Amount Complete = 100%
Process 7682 stopped
* thread #1, queue = 'com.apple.main-thread', stop reason = breakpoint 1.1
    frame #0: 0x0000000100018a30 rfifind`rfifind_plot(numchan=96, numint=37, ptsperint=14400, timesigma=10, freqsigma=4, inttrigfrac=0.300000012, chantrigfrac=0.699999988, dataavg=0x0000000100d04380, datastd=0x0000000100d04580, datapow=0x0000000100d046e0, userchan=0x0000000100c09fe0, numuserchan=0, userints=0x0000000100c09f40, numuserints=0, idata=0x00007ffeefbff200, bytemask=0x0000000100d04820, oldmask=0x00007ffeefbfece0, newmask=0x00007ffeefbfed50, rfivect=0x0000000100d04970, numrfi=20, rfixwin=0, rfips=0, xwin=0) at rfifind_plot.c:78:1
   75                     mask * oldmask, mask * newmask,
   76                     rfi * rfivect, int numrfi, int rfixwin, int rfips, int xwin)
   77   /* Make the beautiful multi-page rfifind plots */
-> 78   {
   79       int ii, jj, ct, loops = 1;
   80       float *freqs, *chans, *times, *ints;
   81       float *avg_chan_avg, *std_chan_avg, *pow_chan_avg;
Target 0: (rfifind) stopped.
(lldb) thread continue
Resuming thread 0x5e2ff in process 7682
Process 7682 resuming
Process 7682 stopped
* thread #1, queue = 'com.apple.main-thread', stop reason = EXC_BAD_ACCESS (code=1, address=0x7fff00050af2)
    frame #0: 0x0000000100a29740 libgfortran.5.dylib`_gfortran_string_len_trim + 35
libgfortran.5.dylib`_gfortran_string_len_trim:
->  0x100a29740 <+35>: cmpb   $0x20, (%rsi,%rdx)
    0x100a29744 <+39>: leaq   -0x1(%rdx), %rax
    0x100a29748 <+43>: je     0x100a2974f               ; <+50>
    0x100a2974a <+45>: leaq   0x1(%rdx), %rax
Target 0: (rfifind) stopped.
(lldb) bt
* thread #1, queue = 'com.apple.main-thread', stop reason = EXC_BAD_ACCESS (code=1, address=0x7fff00050af2)
  * frame #0: 0x0000000100a29740 libgfortran.5.dylib`_gfortran_string_len_trim + 35
    frame #1: 0x0000000100743446 libpgplot5.dylib`grtrim_ + 24
    frame #2: 0x000000010074d933 libpgplot5.dylib`pgmtxt_ + 83
    frame #3: 0x0000000100729316 libcpgplot5.dylib`cpgmtxt + 96
    frame #4: 0x000000010001aa1d rfifind`rfifind_plot(numchan=96, numint=37, ptsperint=14400, timesigma=10, freqsigma=<unavailable>, inttrigfrac=<unavailable>, chantrigfrac=<unavailable>, dataavg=0x0000000100d04380, datastd=0x0000000100d04580, datapow=0x0000000100d046e0, userchan=0x0000000100c09fe0, numuserchan=1, userints=0x0000000100c09f40, numuserints=0, idata=0x00007ffeefbff200, bytemask=0x0000000100d04820, oldmask=0x00007ffeefbfece0, newmask=0x00007ffeefbfed50, rfivect=0x0000000100d04970, numrfi=20, rfixwin=0, rfips=0, xwin=0) at rfifind_plot.c:450:9
    frame #5: 0x000000010004aa0d rfifind`main(argc=<unavailable>, argv=<unavailable>) at rfifind.c:468:9
    frame #6: 0x00007fff739d1cc9 libdyld.dylib`start + 1
    frame #7: 0x00007fff739d1cc9 libdyld.dylib`start + 1
scottransom commented 3 years ago

That's good progress! Thanks! It looks like something bad is happening in a PGPLOT cpgmtxt call. So here is something to try: can you try running with "-xwin" and see if you get a plot on the screen? And if so, please take a screenshot of it. I want to carefully check to see if all the labels and text look OK.

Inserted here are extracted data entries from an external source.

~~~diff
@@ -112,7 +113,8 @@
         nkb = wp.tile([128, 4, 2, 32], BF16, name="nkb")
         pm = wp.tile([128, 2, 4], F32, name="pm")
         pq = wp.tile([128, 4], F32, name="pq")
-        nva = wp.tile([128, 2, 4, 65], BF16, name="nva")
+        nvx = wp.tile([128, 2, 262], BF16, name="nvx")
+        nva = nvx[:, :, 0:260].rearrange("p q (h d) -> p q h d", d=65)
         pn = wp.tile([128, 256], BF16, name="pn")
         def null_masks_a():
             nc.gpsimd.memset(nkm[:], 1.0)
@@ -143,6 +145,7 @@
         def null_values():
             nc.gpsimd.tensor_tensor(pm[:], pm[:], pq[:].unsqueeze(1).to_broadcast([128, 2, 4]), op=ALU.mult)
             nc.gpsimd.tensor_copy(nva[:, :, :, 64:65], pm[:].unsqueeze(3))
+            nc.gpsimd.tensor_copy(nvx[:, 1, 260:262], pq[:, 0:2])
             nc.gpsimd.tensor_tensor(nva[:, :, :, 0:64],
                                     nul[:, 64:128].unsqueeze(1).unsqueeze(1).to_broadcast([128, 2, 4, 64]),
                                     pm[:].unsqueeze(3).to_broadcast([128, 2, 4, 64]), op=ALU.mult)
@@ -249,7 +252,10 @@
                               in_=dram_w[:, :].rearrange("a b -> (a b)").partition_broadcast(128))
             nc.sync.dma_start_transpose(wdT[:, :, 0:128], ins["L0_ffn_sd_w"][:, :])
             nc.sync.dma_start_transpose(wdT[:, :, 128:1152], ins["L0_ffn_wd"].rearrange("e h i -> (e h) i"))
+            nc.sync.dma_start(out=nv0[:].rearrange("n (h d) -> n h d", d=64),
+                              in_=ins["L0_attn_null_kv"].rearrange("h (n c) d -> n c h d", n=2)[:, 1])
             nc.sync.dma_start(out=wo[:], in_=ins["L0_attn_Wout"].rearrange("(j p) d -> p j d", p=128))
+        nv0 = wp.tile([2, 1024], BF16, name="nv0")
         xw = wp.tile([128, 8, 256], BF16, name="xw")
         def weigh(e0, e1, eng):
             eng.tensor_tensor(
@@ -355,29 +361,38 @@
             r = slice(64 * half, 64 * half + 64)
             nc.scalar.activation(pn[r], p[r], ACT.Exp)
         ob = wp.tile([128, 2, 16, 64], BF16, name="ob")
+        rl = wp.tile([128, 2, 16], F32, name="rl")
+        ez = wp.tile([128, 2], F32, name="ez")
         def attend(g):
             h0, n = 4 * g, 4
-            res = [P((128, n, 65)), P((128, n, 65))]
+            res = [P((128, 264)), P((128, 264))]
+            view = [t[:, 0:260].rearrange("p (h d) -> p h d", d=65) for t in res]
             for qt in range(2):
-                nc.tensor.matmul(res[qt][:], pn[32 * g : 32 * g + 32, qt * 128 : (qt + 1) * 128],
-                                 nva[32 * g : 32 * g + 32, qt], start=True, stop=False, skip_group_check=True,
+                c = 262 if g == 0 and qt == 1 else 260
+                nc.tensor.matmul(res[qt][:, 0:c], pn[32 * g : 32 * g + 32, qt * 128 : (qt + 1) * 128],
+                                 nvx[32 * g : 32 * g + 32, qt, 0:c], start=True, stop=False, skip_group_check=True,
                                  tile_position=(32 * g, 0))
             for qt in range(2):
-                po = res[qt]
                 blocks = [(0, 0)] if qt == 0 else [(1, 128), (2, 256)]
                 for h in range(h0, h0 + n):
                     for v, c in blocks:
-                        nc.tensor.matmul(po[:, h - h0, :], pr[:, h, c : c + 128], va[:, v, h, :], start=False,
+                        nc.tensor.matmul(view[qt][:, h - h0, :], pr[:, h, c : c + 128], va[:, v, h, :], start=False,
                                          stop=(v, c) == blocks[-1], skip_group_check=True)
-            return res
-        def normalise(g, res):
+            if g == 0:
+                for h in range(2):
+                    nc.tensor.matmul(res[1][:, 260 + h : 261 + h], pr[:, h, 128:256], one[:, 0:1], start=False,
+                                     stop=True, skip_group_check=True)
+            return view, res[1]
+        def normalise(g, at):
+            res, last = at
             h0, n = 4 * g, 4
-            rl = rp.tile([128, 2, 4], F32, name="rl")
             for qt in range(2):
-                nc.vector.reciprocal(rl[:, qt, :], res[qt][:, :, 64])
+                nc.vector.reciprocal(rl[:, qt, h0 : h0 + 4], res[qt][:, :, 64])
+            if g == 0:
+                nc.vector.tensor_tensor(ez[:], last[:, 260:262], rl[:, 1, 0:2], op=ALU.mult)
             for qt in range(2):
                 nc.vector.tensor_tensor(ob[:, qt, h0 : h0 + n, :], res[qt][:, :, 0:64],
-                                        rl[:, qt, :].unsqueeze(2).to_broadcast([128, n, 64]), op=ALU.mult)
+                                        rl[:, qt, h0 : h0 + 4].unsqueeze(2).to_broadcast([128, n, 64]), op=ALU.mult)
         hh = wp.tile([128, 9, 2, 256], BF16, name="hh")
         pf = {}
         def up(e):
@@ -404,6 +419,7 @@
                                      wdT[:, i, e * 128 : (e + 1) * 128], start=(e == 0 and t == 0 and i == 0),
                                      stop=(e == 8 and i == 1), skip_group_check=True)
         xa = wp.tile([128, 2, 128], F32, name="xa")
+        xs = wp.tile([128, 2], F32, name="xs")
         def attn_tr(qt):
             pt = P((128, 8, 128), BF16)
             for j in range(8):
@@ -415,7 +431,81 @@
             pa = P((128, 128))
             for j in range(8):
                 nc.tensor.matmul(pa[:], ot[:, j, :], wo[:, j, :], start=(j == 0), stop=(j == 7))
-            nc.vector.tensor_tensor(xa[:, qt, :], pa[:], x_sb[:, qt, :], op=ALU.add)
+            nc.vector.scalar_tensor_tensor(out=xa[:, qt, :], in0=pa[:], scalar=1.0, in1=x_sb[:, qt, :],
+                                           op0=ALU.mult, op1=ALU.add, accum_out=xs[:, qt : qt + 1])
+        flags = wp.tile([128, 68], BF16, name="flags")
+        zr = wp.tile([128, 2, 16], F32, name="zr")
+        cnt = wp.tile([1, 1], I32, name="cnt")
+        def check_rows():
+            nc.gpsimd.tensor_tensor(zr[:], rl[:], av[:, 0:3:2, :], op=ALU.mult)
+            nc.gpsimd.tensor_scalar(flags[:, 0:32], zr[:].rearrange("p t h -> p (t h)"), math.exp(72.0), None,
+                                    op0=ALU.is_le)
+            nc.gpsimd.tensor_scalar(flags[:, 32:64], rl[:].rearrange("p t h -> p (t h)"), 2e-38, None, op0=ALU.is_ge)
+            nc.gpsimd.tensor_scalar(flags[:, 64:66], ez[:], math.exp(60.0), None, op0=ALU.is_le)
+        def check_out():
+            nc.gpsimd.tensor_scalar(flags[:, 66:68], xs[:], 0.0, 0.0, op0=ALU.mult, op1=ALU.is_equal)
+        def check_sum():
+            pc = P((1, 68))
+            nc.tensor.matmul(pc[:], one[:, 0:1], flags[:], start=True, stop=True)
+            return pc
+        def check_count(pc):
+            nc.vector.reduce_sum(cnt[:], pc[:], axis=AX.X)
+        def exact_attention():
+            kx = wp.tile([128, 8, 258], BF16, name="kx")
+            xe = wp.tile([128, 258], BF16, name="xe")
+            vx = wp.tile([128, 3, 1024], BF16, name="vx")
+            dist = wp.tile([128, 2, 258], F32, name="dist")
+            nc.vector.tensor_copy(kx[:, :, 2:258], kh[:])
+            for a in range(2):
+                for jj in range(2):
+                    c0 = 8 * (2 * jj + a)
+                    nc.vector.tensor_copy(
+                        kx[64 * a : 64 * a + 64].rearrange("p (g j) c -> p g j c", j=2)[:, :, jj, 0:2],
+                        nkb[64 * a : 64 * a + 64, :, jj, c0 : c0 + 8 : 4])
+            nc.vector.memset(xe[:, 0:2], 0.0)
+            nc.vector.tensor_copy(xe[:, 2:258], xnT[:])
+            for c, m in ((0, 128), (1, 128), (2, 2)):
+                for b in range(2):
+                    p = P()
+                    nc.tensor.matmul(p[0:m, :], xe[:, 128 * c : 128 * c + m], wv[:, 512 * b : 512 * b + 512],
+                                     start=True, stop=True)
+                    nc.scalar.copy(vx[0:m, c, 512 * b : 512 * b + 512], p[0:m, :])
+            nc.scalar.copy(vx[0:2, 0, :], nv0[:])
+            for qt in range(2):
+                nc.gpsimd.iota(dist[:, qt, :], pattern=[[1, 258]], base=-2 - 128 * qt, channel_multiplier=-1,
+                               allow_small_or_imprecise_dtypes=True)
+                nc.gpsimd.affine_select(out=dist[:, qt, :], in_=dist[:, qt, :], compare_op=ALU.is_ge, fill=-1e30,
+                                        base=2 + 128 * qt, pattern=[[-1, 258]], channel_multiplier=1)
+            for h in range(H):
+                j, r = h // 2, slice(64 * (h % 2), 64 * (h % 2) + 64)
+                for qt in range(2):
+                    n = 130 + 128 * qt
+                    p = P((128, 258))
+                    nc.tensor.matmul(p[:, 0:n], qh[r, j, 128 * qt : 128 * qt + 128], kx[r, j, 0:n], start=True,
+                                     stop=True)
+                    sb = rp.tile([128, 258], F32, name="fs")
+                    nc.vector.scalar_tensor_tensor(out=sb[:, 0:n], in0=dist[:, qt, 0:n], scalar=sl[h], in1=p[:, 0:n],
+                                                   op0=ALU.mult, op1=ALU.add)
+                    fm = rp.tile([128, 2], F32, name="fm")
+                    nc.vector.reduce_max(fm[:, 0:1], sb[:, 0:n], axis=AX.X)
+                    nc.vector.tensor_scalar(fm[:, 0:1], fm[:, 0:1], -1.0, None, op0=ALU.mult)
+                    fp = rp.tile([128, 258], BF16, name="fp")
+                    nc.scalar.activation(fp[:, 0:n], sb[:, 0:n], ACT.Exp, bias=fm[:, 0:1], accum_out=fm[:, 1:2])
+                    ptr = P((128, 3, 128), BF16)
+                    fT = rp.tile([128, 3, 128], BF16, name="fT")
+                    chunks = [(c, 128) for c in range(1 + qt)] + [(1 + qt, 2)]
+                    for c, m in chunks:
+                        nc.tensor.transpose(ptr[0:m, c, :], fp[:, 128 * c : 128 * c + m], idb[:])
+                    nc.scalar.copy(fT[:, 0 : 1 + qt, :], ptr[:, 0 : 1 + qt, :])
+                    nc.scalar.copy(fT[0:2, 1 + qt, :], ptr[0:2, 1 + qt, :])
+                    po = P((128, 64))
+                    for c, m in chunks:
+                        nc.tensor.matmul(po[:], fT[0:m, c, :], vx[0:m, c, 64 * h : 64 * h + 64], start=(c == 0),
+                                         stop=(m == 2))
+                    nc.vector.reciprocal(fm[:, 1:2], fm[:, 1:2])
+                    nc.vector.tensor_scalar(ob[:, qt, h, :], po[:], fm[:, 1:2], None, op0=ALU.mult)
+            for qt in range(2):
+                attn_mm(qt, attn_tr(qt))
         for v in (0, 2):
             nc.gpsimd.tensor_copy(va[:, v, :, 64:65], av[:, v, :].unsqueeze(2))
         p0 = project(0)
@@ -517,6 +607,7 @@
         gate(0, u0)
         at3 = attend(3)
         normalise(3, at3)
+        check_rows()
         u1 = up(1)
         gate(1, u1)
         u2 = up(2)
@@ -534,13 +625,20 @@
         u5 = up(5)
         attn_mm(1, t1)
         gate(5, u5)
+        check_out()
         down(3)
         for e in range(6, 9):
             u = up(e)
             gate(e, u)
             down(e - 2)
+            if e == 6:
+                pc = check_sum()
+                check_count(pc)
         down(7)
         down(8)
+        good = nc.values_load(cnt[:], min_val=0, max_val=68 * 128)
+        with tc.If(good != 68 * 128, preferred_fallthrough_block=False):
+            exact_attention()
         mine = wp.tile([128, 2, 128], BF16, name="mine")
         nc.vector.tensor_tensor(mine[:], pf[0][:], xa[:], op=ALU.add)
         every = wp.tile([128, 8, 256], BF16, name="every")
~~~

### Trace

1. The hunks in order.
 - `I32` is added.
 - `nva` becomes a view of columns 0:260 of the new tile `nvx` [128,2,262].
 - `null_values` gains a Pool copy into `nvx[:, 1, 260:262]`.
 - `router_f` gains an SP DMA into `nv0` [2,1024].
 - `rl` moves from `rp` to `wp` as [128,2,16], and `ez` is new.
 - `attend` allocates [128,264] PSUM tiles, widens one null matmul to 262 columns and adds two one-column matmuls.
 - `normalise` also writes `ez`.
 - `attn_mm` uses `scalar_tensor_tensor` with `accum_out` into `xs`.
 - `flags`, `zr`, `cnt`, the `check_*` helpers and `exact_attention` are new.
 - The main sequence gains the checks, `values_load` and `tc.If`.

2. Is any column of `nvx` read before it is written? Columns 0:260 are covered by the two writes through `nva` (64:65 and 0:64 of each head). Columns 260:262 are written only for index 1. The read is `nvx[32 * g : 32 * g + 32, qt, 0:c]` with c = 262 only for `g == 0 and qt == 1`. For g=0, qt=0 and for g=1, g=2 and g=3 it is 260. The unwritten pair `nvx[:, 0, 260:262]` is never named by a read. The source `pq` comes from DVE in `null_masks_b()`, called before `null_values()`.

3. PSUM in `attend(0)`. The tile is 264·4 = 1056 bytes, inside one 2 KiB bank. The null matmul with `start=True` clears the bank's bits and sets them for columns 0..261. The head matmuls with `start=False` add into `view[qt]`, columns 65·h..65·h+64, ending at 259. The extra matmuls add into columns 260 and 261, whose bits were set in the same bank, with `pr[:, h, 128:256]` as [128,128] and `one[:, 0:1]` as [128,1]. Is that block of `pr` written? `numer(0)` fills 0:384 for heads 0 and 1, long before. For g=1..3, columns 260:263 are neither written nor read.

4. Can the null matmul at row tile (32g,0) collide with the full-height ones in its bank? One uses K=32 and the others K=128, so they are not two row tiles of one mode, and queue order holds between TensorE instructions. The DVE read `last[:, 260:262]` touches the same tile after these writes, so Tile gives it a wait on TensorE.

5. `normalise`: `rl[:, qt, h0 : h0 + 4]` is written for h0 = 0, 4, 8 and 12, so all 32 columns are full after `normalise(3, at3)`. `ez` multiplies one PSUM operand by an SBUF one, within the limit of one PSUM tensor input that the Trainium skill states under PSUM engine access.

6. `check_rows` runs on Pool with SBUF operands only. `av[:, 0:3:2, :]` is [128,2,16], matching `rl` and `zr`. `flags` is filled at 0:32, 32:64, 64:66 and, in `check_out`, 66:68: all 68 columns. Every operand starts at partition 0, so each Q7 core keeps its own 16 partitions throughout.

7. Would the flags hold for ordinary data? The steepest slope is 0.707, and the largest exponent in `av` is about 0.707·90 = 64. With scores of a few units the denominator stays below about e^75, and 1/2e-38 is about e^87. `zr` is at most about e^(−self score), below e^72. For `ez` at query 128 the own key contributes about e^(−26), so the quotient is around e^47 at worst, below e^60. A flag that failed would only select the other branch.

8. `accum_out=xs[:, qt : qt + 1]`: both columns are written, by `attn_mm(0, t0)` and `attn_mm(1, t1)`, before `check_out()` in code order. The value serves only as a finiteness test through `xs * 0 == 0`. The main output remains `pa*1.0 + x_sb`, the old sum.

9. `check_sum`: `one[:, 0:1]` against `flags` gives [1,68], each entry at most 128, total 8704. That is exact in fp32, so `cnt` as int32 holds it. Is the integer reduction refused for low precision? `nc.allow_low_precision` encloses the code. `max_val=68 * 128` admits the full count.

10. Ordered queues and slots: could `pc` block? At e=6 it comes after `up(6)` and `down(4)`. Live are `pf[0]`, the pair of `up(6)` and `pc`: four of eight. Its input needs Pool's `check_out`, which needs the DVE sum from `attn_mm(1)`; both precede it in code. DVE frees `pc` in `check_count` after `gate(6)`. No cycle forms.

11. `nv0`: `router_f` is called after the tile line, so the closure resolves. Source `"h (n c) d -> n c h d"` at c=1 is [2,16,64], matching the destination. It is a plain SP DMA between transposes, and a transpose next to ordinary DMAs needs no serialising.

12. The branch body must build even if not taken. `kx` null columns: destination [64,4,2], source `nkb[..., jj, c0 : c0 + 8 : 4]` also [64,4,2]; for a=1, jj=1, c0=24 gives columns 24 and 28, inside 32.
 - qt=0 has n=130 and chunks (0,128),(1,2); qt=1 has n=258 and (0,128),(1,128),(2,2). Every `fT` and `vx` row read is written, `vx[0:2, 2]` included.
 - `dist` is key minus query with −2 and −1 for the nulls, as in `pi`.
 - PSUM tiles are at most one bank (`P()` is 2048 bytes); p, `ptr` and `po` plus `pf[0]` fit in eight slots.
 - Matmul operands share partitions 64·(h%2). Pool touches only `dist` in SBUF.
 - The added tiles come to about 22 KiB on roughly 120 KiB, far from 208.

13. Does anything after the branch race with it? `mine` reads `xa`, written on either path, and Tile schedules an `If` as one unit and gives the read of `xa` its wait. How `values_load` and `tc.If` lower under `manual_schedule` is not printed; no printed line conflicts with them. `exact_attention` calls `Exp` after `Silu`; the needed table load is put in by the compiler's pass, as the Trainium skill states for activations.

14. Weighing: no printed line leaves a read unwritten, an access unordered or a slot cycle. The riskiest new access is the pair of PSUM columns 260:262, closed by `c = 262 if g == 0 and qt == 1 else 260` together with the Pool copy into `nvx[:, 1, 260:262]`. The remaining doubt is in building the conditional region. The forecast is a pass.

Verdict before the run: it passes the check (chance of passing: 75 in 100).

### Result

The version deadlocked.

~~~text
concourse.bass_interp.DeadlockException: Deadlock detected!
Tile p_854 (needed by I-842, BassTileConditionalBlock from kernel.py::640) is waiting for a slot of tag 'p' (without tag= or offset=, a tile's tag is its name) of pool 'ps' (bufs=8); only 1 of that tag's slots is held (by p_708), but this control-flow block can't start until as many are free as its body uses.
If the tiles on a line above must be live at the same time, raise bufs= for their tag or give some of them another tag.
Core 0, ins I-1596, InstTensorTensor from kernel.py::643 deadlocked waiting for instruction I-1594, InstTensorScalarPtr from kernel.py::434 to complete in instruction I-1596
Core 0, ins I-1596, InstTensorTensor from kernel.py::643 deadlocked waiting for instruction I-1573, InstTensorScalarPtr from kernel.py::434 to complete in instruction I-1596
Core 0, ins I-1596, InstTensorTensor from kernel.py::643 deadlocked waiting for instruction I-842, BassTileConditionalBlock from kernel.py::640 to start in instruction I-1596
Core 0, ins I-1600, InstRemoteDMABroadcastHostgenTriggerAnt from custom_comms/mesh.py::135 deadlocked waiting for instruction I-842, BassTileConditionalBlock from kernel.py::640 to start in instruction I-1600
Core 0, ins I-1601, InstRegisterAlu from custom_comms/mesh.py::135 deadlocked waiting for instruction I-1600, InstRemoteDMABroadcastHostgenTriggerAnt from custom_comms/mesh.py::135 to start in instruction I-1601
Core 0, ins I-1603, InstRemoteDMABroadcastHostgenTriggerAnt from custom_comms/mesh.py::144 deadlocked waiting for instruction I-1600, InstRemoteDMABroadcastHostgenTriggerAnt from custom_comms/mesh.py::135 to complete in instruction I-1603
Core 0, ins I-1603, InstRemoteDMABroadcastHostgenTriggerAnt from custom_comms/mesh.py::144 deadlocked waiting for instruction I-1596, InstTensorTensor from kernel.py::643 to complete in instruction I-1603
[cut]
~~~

paulray commented 3 years ago

cpgmtxt is known to cause segfaults with certain gcc versions: https://trac.macports.org/ticket/57726

k-perez commented 3 years ago

I do not get a plot on the screen, but I am using gcc8 so maybe that is the issue? Let me try re-installing with gcc7

scottransom commented 3 years ago

good grief. That certainly seems like the issue!

k-perez commented 3 years ago

Yes, that was the issue! Thanks so much for helping! For the record, I had pgplot for gcc11. Installing pgplot for gcc7 fixed it.

scottransom commented 3 years ago

Great! Glad you are set now! It is pretty sad that PGPLOT is unmaintained but still so useful!